For deaths of plan participants or IRA owners occurring before 2020, beneficiaries (both spousal and nonspousal) were generally allowed to stretch out the tax-deferral advantages of the plan or IRA by taking distributions over the beneficiary’s life or life expectancy (in the IRA context, this is sometimes referred to as a “stretch IRA”).

However, beginning in 2020 (later for some participants in collectively bargained plans and governmental plans), distributions to most nonspouse beneficiaries are generally required to be distributed within ten years following the plan participant’s or IRA owner’s death. So, for those beneficiaries, the “stretching” strategy is no longer allowed.

Exceptions to the 10-year rule are allowed for distributions to (1) the surviving spouse of the plan participant or IRA owner; (2) a child of the plan participant or IRA owner who has not reached majority; (3) a chronically ill individual; and (4) any other individual who is not more than ten years younger than the plan participant or IRA owner.
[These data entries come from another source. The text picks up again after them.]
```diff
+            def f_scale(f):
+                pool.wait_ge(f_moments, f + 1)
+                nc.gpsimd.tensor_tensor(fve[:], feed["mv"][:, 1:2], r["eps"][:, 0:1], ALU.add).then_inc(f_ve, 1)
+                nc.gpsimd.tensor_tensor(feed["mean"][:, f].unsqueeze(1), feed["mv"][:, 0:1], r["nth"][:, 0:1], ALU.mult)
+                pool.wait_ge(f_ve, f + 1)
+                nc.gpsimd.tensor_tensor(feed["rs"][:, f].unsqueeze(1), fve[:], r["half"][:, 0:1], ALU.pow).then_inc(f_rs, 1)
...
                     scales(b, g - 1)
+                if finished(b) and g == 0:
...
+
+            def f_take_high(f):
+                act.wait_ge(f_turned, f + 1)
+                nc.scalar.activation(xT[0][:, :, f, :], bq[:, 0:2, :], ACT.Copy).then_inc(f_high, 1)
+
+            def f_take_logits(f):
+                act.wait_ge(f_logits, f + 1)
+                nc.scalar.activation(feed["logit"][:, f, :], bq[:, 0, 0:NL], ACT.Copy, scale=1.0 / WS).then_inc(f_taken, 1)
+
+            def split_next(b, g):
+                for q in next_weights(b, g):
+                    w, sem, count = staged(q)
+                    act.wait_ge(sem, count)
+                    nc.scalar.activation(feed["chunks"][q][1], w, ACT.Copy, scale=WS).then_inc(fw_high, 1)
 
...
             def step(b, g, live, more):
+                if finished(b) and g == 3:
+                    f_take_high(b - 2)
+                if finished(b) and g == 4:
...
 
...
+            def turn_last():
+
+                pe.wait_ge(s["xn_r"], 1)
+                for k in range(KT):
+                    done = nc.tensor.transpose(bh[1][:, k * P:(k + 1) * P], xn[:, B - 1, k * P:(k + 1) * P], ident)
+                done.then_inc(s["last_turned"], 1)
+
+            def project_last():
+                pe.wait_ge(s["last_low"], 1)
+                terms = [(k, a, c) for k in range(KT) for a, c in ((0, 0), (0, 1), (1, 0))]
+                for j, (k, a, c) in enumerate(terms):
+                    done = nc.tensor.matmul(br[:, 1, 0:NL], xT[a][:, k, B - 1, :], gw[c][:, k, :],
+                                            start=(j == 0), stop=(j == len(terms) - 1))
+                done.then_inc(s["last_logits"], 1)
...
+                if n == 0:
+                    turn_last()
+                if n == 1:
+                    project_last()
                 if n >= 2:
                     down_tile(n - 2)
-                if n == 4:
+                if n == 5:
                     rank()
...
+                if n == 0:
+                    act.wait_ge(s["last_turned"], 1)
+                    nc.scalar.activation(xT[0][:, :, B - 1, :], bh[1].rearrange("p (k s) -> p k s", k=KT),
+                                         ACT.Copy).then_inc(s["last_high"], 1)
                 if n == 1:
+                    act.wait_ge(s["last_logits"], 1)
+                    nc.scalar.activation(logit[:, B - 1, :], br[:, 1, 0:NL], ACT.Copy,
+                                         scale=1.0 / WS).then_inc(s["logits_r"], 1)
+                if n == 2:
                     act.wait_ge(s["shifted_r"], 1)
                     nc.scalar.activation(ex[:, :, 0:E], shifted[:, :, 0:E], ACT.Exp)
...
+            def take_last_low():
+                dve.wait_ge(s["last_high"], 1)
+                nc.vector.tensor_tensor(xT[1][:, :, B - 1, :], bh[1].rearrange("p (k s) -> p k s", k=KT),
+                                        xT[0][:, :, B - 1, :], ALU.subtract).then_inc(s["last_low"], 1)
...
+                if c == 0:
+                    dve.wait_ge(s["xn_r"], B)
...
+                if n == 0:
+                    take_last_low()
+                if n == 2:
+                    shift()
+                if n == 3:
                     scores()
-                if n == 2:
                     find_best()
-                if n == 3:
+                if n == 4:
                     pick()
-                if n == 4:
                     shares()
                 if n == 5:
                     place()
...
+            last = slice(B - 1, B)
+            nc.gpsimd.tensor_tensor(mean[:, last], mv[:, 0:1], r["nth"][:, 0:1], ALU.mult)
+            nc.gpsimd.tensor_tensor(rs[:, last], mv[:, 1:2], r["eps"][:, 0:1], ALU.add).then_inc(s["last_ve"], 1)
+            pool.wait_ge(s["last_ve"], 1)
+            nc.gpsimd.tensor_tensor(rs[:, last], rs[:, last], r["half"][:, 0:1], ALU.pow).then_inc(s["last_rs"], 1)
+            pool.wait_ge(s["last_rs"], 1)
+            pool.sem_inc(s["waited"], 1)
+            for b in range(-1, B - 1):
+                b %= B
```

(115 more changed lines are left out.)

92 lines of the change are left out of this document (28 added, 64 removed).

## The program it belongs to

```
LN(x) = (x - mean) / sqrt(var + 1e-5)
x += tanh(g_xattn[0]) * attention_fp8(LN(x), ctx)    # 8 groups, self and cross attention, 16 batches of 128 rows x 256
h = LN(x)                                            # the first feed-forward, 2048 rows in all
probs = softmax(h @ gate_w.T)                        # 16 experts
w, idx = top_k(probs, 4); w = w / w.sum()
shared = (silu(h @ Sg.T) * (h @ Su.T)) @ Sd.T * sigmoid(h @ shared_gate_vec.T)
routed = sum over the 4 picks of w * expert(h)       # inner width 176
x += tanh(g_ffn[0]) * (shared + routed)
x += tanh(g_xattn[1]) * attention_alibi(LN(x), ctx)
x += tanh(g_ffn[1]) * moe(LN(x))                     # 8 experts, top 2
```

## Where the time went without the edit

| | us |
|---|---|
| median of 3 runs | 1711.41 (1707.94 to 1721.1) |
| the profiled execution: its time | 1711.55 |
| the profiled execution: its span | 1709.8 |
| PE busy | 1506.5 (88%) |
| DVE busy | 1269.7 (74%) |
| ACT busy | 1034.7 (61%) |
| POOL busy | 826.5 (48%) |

Those beneficiaries who qualify under this exception may generally still take their distributions over their life expectancy (as allowed under the rules in effect for deaths occurring before 2020).

  • Action Item – review your beneficiary designations on all retirement plans and IRAs to determine if any changes are needed.

Expansion of Section 529 Savings Plans

A Section 529 education savings plan is a tax-exempt program established and maintained by a state, or one or more eligible educational institutions (public or private). Any person can make nondeductible cash contributions to a 529 plan on behalf of a designated beneficiary. The earnings on the contributions accumulate tax-free. Distributions from a 529 plan are excludable up to the amount of the designated beneficiary’s qualified higher education expenses.

Before 2019, qualified higher education expenses didn’t include the expenses of registered apprenticeships or student loan repayments.

For distributions made after Dec. 31, 2018 (the effective date is retroactive), tax-free distributions from 529 plans can be used to pay for fees, books, supplies, and equipment required for the designated beneficiary’s participation in an apprenticeship program. In addition, tax-free distributions (up to $10,000) are allowed to pay the principal or interest on a qualified education loan of the designated beneficiary, or a sibling of the designated beneficiary.

  • Action Item – review unused balances in existing 529 plans to determine if it is advantageous to use these funds to pay for student loan debt.

 

Kiddie Tax Changes for Gold Star Children and Others

In 2017, Congress passed the Tax Cuts and Jobs Act (TCJA, P.L. 115-97), which made changes to the so-called “kiddie tax,” which is a tax on the unearned income of certain children. Before enactment of the TCJA, the net unearned income of a child was taxed at the parents’ tax rates if the parents’ tax rates were higher than the tax rates of the child.

Under the TCJA, for tax years beginning after Dec. 31, 2017, the taxable income of a child attributable to net unearned income is taxed according to the brackets applicable to trusts and estates. Children to whom the kiddie tax rules apply and who have net unearned income also have a reduced exemption amount under the alternative minimum tax (AMT) rules.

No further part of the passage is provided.